Matthew certainly says that the priests placed a guard and sealed the stone the morning after the interment; but there is no evidence that the body was then within the tomb; the possibility or probability of the disciples stealing away the body does not appear to have occurred to the priests till the next morning.

I have thus shown that there was time and opportunity for the Eleven, in combination with Joseph, who had the custody of the body, to have removed it, and also how essential it was to them that it should not be found, and farther it appears that nobody but they saw the body after the reported resurrection. There are many minor circumstances in the account which militate against its veracity, besides the discrepancies in the several statements of the four Evangelists, on which I shall not make any remarks; but it is a very suspicious circumstance, that Paley should only have devoted a short chapter of six pages to the momentous subject of the resurrection, which must be a test of the truth of the Christian theology.

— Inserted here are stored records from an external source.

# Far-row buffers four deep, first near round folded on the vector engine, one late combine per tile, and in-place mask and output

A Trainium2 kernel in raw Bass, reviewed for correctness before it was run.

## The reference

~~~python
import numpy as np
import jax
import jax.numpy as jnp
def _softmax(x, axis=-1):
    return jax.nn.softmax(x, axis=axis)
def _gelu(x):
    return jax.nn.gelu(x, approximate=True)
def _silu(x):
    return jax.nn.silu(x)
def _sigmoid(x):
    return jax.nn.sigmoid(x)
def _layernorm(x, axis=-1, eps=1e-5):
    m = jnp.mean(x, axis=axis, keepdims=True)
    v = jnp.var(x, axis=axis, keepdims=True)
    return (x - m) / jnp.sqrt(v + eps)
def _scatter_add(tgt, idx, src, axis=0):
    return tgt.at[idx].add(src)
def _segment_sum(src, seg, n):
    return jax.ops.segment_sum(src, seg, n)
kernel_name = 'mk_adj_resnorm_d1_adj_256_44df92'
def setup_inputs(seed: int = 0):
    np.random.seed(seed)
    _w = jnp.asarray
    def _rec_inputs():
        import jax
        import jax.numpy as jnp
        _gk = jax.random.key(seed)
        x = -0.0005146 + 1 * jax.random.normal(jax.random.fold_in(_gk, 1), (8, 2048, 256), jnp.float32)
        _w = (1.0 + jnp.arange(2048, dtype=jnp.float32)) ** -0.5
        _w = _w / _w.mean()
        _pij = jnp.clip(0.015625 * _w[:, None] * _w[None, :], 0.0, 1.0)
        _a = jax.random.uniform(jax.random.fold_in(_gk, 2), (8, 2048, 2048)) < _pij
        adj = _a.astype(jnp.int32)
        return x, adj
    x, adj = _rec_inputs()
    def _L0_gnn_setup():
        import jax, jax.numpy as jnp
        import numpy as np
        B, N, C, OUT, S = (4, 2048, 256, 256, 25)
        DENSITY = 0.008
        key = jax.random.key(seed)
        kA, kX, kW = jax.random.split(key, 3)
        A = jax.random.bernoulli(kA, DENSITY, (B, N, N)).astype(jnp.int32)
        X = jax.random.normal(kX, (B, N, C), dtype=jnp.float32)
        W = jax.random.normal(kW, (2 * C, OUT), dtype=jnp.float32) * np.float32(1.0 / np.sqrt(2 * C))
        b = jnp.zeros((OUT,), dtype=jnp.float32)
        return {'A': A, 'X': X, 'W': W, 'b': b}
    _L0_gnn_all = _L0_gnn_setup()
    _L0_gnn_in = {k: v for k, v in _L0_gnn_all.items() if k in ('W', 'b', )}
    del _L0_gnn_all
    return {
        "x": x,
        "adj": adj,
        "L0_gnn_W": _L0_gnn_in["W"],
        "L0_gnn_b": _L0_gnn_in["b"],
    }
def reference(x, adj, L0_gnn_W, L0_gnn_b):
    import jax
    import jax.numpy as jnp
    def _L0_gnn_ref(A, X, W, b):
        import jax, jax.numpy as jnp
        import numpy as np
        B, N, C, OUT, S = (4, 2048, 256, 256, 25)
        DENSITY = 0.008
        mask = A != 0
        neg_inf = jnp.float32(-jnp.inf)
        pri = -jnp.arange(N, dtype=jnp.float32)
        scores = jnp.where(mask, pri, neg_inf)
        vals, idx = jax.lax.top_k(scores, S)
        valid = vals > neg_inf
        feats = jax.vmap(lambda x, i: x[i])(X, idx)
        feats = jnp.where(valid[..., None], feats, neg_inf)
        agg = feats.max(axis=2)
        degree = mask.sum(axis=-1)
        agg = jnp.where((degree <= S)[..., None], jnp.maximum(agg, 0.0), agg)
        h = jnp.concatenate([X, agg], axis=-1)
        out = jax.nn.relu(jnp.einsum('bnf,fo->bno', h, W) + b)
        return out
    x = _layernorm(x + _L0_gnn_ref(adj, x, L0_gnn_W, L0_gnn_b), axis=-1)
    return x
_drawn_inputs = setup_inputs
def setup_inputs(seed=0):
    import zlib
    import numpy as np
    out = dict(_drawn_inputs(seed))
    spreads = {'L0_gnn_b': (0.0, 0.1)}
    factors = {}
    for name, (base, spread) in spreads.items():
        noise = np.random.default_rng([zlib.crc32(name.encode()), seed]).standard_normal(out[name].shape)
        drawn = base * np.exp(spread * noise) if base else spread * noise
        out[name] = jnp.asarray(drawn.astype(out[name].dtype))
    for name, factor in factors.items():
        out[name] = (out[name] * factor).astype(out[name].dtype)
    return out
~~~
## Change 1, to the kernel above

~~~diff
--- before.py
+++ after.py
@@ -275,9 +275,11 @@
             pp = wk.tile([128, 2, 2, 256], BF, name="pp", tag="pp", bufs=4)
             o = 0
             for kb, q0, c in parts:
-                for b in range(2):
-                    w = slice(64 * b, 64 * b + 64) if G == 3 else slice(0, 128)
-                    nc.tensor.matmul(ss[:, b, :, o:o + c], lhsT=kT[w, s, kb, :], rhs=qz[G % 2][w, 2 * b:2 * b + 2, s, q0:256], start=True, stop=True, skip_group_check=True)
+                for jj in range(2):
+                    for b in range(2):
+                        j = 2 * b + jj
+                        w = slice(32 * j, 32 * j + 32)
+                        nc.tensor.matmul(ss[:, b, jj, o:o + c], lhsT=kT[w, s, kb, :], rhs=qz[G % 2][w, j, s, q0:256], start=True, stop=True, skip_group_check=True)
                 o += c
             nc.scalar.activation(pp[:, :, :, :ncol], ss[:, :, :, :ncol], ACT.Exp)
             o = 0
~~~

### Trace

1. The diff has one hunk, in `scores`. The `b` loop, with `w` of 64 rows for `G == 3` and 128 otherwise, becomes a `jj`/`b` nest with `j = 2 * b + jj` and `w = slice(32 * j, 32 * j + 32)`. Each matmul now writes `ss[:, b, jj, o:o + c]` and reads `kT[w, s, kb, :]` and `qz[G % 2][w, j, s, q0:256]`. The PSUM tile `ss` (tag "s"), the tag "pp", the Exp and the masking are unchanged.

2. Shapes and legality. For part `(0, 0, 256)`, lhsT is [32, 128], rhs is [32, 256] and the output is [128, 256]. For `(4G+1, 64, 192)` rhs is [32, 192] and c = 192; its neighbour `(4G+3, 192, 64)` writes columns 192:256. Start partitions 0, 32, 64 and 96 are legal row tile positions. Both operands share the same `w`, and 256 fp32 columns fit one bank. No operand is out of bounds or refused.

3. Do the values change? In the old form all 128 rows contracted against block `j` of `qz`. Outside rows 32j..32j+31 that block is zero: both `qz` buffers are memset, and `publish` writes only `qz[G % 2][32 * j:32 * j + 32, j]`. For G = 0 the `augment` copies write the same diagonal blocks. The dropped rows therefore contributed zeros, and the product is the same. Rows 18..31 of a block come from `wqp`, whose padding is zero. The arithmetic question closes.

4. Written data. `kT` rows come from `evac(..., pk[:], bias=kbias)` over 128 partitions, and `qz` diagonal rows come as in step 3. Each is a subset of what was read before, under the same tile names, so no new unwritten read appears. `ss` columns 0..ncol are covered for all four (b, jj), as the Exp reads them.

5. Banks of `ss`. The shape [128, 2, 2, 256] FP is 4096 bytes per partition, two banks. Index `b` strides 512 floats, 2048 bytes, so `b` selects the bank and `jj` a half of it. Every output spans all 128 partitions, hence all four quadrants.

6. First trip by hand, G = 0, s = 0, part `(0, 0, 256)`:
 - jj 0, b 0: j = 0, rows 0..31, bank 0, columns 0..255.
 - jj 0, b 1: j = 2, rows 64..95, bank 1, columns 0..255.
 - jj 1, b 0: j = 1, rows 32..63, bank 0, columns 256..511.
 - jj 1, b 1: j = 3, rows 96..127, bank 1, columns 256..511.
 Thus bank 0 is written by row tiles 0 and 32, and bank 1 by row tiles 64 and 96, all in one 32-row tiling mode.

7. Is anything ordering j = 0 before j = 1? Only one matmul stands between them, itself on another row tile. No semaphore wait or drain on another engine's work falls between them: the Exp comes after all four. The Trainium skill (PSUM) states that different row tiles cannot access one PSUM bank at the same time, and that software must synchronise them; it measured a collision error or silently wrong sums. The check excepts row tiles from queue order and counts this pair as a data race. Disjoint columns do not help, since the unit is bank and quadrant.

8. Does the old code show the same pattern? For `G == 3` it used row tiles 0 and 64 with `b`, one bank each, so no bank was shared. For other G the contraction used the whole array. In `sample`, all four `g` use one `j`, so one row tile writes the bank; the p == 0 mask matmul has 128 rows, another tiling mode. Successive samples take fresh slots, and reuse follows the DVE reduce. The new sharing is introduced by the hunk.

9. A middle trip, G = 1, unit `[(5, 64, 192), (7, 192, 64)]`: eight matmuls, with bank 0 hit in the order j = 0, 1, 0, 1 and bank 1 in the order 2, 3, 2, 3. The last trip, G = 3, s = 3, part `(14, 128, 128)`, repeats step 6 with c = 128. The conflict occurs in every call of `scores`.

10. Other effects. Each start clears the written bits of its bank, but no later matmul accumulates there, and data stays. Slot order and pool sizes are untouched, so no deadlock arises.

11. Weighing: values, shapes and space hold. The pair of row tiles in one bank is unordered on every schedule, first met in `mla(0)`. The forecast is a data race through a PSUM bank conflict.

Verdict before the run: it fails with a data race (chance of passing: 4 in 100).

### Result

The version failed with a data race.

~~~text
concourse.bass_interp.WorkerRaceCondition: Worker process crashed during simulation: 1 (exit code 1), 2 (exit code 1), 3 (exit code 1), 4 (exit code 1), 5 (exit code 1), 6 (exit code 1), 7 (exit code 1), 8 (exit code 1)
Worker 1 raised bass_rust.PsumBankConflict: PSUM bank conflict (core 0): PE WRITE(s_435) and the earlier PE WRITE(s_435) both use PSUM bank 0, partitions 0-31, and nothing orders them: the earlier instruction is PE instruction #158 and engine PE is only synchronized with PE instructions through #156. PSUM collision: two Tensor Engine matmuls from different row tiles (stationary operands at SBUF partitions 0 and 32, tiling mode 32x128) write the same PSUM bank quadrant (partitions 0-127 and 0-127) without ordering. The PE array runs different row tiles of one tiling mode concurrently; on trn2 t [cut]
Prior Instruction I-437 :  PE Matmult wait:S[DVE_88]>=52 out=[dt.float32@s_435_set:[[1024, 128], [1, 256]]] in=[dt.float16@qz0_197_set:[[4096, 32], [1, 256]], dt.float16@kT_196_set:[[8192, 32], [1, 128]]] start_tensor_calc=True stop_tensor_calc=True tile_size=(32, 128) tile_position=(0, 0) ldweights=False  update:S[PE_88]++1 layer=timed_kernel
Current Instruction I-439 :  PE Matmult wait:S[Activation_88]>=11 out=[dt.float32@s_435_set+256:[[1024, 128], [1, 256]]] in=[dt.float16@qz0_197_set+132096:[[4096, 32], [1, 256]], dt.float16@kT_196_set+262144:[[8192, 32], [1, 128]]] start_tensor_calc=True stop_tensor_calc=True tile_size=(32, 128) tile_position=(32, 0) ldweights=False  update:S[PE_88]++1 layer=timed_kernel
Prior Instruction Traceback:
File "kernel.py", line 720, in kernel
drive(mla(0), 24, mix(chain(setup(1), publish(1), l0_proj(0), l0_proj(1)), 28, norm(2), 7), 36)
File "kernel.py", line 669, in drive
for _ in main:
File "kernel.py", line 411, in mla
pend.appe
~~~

The resurrection is the primary point,—the ascension is the completion of the proof of Jesus’ divinity, and yet it is still more devoid of evidence; the former has the evidence, true or false, of the Eleven, who affirm being witnesses of its truth; but the ascension has not a single witness. In the account given by the four Evangelists, Mark and Luke do not pretend to have seen it, saying it was only witnessed by the Eleven. The only two of them who have written the biography of Jesus, do not assert the ascension. They who record it were not eye-witnesses, and they who are said to have witnessed it, do not record it. This is conclusive on the subject.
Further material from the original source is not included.